What are goals, tasks and Rewards? where do they come from?

Arguably, the most important part in reinforcement learning is the reward. It implicitly specifies an environment task, which is assumed to be the goal of the agent. The reward for reinforcement learning is the primary learning signal for the agent. The cognitive science field has a rich history in studying how children learn. One hypothesis is children learn by playing, which results from their curiosity in surprising or ambiguous events. For example, if a five-month old child observes a book passing through a wall, this event might surprise them. They will hit the book and the wall to understand how such an event is possible. In other words, the child plays to find explanations for events inconsistent with their prior knowledge (i.e. it learns, “the child as the scientist”). There also exists literature that views child’s play not as goal-oriented exploration, rather near random exploration whereby they continuously discover new problems and new solutions. The machine learning field has focused on similar ideas of curiosity and intrinsic motivation for artificial agents for efficient exploration e.g. when environments have sparse rewards. Recent formulations can be grouped into a) measuring novelty and b) predicting error of environment dynamics. Similar to a child’s ability of autonomously creating new problems for itself is curriculum learning. Past approaches parameterize and propose new environments, goals, initial states and reward functions over training.

What role does attention or memory play in long-term decision making?

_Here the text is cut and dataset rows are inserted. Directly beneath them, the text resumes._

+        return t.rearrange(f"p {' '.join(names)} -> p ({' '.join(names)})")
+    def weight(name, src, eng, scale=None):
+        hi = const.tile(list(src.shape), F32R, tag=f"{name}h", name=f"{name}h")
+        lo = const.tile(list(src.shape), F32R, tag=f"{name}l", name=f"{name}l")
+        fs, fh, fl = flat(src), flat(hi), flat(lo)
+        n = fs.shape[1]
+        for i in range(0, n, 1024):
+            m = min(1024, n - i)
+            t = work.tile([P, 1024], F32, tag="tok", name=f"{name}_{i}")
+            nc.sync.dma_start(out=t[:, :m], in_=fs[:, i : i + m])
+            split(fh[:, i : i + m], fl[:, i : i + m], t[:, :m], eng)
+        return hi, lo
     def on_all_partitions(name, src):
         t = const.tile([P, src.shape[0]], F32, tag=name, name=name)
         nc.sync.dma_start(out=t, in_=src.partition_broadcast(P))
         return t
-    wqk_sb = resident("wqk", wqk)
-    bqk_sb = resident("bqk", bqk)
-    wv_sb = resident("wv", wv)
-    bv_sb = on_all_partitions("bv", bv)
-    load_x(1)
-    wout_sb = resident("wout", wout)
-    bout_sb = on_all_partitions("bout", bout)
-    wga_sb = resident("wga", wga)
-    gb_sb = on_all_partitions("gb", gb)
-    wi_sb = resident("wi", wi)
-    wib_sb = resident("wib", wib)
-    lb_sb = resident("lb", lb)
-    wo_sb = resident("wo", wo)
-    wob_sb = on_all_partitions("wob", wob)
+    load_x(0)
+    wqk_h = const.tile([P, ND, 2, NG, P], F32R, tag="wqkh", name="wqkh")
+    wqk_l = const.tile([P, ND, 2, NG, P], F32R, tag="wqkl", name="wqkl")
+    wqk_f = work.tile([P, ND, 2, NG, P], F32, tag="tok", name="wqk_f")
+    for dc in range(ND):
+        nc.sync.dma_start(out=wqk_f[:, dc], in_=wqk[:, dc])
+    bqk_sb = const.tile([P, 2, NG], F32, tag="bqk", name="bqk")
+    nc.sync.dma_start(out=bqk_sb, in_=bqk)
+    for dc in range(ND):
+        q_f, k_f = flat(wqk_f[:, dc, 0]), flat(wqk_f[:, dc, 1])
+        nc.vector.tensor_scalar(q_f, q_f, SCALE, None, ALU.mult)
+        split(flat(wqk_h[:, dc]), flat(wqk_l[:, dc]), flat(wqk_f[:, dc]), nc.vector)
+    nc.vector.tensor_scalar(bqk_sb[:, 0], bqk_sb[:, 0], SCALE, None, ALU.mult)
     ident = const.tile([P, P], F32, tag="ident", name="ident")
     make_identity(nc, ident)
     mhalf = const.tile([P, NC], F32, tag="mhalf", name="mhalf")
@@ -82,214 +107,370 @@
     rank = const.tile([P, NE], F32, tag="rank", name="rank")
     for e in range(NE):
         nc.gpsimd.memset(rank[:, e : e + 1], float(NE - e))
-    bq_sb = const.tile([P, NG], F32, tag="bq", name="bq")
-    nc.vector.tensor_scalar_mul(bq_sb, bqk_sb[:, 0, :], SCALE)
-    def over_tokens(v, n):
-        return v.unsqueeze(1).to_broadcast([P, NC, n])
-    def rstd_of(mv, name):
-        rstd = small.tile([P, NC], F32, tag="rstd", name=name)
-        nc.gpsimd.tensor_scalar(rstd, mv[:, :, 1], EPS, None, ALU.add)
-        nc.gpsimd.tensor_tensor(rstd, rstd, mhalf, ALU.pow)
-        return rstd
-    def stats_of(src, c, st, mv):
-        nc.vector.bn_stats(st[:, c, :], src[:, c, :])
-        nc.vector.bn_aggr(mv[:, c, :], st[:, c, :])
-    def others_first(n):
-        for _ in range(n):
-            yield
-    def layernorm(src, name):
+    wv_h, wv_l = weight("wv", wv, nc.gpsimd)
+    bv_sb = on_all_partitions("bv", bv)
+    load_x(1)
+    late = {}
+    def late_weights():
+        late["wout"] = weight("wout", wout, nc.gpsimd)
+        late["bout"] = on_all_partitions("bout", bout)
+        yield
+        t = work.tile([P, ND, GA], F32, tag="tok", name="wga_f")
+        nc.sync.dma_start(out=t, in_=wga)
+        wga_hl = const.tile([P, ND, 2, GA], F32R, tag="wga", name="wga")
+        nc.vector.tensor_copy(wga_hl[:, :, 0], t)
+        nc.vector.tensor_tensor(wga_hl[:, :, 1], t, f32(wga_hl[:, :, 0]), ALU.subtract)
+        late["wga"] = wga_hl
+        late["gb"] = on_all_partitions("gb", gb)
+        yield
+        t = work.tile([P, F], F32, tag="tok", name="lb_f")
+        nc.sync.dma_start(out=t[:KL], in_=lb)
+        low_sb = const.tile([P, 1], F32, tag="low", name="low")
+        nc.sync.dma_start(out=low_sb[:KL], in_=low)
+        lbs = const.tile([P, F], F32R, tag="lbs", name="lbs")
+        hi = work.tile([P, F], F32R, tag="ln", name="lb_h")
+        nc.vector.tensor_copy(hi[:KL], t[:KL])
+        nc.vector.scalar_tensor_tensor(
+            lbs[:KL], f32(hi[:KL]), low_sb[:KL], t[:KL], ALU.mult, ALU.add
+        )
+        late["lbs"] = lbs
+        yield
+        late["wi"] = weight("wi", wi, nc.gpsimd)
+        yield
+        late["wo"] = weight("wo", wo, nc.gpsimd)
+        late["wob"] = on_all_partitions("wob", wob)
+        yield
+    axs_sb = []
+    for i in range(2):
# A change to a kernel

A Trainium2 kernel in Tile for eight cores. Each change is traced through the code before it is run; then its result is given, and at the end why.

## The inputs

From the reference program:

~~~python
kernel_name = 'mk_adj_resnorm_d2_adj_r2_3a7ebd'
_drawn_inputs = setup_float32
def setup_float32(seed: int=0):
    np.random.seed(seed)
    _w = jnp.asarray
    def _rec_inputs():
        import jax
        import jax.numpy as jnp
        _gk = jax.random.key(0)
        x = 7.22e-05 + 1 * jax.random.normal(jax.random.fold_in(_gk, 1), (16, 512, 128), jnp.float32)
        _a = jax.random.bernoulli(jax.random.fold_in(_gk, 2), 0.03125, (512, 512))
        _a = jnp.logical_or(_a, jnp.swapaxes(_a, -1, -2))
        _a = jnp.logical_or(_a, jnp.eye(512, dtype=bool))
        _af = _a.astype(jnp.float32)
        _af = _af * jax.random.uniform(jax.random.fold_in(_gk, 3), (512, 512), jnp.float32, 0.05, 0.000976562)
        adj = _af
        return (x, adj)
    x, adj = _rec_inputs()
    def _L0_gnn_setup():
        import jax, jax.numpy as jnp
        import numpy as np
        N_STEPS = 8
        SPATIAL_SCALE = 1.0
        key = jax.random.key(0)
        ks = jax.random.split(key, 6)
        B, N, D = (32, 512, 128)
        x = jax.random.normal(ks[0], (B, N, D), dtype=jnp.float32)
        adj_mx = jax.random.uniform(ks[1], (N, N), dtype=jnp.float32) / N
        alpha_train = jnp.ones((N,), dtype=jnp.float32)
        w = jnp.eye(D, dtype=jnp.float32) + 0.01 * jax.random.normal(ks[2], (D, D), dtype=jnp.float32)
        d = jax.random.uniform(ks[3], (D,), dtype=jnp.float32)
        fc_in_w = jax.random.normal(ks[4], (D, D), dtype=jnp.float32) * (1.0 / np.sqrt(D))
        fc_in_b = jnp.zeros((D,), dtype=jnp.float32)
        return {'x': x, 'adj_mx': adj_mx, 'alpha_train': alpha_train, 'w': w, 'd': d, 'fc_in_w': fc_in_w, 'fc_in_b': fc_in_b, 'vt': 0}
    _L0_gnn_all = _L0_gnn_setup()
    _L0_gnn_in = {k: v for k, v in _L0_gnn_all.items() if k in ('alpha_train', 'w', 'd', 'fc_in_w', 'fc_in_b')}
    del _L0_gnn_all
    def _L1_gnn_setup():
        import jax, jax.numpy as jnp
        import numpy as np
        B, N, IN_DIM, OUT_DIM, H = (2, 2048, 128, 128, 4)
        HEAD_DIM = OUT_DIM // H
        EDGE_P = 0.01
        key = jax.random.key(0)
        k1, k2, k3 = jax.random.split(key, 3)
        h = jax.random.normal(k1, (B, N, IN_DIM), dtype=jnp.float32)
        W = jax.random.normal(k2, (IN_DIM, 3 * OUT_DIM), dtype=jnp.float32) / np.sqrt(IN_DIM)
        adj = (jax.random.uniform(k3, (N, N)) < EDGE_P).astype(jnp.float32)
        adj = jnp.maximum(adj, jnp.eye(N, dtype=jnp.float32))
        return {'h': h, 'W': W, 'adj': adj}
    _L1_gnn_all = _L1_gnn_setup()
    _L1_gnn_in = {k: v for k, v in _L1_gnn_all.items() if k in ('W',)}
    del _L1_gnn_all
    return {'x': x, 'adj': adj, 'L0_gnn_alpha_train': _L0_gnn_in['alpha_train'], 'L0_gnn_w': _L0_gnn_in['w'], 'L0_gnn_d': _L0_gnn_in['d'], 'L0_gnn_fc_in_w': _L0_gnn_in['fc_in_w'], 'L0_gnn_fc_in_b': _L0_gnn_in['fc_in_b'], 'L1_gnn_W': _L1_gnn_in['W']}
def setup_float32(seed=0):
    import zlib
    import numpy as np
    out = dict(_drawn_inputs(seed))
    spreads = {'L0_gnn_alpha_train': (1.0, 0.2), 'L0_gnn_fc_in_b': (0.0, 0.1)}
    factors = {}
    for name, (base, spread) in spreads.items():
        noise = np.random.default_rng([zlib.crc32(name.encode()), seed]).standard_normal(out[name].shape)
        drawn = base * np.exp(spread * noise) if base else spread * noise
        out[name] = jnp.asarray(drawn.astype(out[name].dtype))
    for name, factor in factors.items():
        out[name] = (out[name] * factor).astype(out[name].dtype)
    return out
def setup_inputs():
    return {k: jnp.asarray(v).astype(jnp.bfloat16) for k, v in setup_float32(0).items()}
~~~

A continual RL agent must continually extend its abilities and adapt them to a continuously changing environment, a trademark of natural intelligence. In doing so, there is a natural tension between learning new rules from more recent data versus remembering the old learning from previously seen data commonly known as the stability-plasticity dilemma. Long-term decision making over the lifetime of an agent is challenging because learning new tasks might result in catastrophic forgetting of previous tasks. Moreover, the rewards may be sparse and delayed over long horizons of a lifetime. Humans often replay events from the past in the form of stories, thoughts or dreams which allows them with a computational ability to adjust how they act in the future. As a result, assignment of improper credit to specific features or events could lead to errors in downstream tasks. Much of our hypotheses on the role of attention and memory in human learning have served as a stepping stone to new frontiers in reinforcement learning. Findings from human psychology on conditioning, synaptic consolidation, blocked or interleaved learning, learning at multiple time scales, interplay of forgetting and time of memory acquisition, selective feature selection, sparsity in attention, top-down or bottom-up attention mechanisms, etc. are vital to better understand how we can build generalized and robust continual RL agents.

How to learn and leverage reusable representations over the course of an agent’s lifetime?

The question in continual RL often focuses on asking what should be transferred to new tasks across the lifetime of an agent. One solution could be to save all the experiences the agent encounters as it goes through its lifetime. Unfortunately, this is not plausible and often not optimal either. Hence, we would like to learn reusable representations, which implies decomposing the agent’s representations such that they can be repurposed for different downstream tasks. These reusable representations can actually be leveraged at many different stages of decision making: they can span perception, task structure and behaviour. Take a simple task of preparing tea for a human: one can recognize different types of kettles easily, even if they are novel; one can adapt to different target mugs and the goal of getting a container full of tea can be generalized to serving coffee; finally, the act of pouring is highly adaptable, the motor skills required can be flexibly reused and generalized to significantly different tasks such as watering plants. To achieve maximal representational reuse for solving a variety of tasks continually, compositionality and abstraction are crucial, and being able to extract structure and learn efficient reuse will be key to building agents that can cope with the complexity and variability of the real-world, much like biological agents. This can be achieved through designing environments for our agents that exhibit enough variability and requirement for explicit reuse of representations mimicking the complexity of the world that a biological agent would encounter.